The answer is to be one number: the count of lines in this listing that have the string "PSUM".

SOURCE DATA:
[Start of section]

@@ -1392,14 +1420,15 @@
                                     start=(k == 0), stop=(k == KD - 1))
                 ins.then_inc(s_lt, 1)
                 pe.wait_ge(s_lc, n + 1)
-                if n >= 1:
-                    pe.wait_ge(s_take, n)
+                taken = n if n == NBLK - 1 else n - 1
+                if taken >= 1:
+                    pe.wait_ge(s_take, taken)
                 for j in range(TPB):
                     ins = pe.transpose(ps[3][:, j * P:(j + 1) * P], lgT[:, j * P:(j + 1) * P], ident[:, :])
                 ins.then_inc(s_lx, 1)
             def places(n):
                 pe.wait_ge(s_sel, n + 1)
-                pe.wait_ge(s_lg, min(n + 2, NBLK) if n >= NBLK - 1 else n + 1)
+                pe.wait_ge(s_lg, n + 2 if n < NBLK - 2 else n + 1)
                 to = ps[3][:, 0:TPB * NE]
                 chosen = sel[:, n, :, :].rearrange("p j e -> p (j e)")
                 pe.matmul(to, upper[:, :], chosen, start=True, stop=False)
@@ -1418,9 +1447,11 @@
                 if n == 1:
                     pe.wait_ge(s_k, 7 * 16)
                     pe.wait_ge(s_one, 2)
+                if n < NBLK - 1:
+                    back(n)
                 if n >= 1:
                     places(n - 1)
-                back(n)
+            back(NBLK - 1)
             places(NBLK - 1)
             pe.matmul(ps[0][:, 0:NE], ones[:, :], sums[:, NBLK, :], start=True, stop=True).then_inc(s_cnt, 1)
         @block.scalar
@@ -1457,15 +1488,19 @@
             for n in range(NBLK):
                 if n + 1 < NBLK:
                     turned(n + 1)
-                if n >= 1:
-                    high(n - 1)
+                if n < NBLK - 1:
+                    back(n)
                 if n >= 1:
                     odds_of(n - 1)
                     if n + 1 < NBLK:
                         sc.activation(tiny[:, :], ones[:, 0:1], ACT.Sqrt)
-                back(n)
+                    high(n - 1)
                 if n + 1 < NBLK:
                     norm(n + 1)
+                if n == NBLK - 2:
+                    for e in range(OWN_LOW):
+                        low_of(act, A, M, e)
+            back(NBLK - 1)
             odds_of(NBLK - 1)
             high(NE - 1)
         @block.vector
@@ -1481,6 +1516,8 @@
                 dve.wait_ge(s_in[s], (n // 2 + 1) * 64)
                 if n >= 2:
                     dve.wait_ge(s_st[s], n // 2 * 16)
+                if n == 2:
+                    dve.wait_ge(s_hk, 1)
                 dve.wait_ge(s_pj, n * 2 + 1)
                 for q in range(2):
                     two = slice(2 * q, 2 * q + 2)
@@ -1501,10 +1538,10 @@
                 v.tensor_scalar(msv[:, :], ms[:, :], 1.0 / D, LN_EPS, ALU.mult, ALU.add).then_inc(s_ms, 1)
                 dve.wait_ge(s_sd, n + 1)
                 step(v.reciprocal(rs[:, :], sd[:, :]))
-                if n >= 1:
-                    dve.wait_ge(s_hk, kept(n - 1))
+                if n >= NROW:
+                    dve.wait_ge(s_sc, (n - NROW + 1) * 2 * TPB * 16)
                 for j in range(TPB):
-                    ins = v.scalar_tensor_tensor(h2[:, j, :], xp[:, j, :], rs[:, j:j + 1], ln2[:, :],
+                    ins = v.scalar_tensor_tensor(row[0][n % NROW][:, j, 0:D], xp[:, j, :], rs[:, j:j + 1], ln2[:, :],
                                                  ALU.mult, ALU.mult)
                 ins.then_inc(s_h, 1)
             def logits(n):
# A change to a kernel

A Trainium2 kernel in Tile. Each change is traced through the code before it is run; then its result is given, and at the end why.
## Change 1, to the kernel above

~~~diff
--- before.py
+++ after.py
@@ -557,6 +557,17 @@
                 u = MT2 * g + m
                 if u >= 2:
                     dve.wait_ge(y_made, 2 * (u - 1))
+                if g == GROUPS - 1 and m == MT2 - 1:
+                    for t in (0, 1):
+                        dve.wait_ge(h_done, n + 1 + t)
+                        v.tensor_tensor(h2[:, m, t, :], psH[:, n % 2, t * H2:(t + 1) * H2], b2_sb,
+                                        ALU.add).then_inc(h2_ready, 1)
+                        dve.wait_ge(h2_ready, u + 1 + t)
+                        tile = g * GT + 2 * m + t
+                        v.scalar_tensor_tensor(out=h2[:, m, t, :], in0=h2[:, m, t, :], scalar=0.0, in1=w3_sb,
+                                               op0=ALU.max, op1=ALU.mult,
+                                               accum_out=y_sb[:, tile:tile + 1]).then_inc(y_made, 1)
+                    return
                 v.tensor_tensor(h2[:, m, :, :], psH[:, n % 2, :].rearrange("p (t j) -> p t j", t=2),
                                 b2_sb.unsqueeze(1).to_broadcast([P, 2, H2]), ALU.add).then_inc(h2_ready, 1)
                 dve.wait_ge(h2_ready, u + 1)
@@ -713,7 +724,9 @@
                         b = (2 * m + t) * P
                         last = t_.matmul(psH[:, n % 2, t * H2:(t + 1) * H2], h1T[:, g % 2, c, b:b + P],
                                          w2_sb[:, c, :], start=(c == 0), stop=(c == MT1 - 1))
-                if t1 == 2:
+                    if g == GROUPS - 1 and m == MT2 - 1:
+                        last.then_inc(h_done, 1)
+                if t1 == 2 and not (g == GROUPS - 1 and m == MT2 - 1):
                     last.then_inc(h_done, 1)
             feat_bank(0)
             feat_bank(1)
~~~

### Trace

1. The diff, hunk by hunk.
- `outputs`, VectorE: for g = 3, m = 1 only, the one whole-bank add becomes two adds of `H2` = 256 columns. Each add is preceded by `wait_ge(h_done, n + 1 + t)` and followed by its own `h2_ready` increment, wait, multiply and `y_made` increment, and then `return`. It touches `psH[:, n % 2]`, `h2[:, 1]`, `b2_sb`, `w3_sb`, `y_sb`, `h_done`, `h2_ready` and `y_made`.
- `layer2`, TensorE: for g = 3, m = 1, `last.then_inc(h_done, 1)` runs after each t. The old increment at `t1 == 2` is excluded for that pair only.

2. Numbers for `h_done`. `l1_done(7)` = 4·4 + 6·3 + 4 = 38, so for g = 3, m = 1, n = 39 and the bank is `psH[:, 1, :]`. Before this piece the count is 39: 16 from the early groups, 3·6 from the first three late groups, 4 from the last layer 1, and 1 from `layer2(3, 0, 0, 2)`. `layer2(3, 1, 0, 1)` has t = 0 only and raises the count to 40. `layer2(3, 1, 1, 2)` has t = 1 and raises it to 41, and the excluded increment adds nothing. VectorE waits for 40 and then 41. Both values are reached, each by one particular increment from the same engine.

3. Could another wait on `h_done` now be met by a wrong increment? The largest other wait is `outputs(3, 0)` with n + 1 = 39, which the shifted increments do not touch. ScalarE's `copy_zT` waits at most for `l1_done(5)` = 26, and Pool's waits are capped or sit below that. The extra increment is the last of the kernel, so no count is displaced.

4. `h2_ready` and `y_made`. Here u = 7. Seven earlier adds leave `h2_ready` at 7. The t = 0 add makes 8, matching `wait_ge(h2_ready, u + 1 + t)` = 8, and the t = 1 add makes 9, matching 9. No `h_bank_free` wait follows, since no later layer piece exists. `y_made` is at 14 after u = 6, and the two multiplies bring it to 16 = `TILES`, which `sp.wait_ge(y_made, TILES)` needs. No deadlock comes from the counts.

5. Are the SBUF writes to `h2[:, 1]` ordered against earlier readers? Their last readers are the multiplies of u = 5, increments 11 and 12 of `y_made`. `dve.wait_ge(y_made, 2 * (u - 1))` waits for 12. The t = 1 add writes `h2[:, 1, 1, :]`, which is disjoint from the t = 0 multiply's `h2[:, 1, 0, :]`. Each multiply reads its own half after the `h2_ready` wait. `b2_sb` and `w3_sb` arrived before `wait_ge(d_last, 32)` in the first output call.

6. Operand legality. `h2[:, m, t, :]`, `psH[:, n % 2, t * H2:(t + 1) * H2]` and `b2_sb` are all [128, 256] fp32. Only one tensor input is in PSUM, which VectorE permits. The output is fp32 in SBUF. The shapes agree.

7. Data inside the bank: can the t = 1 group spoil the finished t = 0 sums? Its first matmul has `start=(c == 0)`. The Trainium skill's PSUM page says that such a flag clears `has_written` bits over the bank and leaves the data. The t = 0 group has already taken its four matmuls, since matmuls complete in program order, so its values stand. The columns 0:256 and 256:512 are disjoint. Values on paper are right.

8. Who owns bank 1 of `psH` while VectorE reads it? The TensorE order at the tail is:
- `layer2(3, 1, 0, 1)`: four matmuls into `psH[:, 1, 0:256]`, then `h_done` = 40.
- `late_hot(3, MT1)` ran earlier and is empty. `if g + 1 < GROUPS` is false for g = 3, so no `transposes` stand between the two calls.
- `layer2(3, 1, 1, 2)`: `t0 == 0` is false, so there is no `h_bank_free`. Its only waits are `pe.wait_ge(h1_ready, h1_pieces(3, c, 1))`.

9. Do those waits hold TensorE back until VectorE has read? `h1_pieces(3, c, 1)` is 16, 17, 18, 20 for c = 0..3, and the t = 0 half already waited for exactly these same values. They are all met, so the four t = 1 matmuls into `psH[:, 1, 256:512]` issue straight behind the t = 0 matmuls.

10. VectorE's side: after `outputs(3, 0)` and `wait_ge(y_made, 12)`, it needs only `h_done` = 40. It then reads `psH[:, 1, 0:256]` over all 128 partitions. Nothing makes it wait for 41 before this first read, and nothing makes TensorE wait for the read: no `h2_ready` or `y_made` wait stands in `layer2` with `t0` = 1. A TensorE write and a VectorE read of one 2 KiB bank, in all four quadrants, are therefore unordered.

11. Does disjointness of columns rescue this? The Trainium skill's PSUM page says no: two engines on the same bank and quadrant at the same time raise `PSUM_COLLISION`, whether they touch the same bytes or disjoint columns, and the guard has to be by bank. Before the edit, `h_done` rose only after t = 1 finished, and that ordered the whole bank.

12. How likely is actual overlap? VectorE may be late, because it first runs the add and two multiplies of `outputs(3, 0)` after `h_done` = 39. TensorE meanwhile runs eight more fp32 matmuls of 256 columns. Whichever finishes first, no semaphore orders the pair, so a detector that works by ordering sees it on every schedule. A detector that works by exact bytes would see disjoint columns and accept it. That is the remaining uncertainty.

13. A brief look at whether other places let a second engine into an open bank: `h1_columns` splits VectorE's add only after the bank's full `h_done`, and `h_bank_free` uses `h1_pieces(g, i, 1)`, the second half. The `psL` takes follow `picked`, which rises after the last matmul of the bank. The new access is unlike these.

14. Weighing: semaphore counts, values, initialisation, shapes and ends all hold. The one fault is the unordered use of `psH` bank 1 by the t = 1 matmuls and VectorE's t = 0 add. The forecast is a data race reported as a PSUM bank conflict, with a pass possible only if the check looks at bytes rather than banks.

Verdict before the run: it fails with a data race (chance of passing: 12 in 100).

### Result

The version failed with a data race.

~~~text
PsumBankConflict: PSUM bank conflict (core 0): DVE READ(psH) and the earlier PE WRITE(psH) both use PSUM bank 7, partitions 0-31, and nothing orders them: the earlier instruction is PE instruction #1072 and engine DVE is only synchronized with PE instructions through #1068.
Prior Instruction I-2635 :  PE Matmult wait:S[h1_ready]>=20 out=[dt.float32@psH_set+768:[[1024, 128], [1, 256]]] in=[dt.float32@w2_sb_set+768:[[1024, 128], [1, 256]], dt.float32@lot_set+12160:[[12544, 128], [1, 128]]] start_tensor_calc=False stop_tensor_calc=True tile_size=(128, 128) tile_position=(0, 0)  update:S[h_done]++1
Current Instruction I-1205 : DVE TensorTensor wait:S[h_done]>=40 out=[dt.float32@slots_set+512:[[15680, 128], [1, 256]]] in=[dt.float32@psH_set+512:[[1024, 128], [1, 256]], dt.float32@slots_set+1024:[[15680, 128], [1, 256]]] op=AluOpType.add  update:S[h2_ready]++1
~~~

[End of section]

REPLY: 5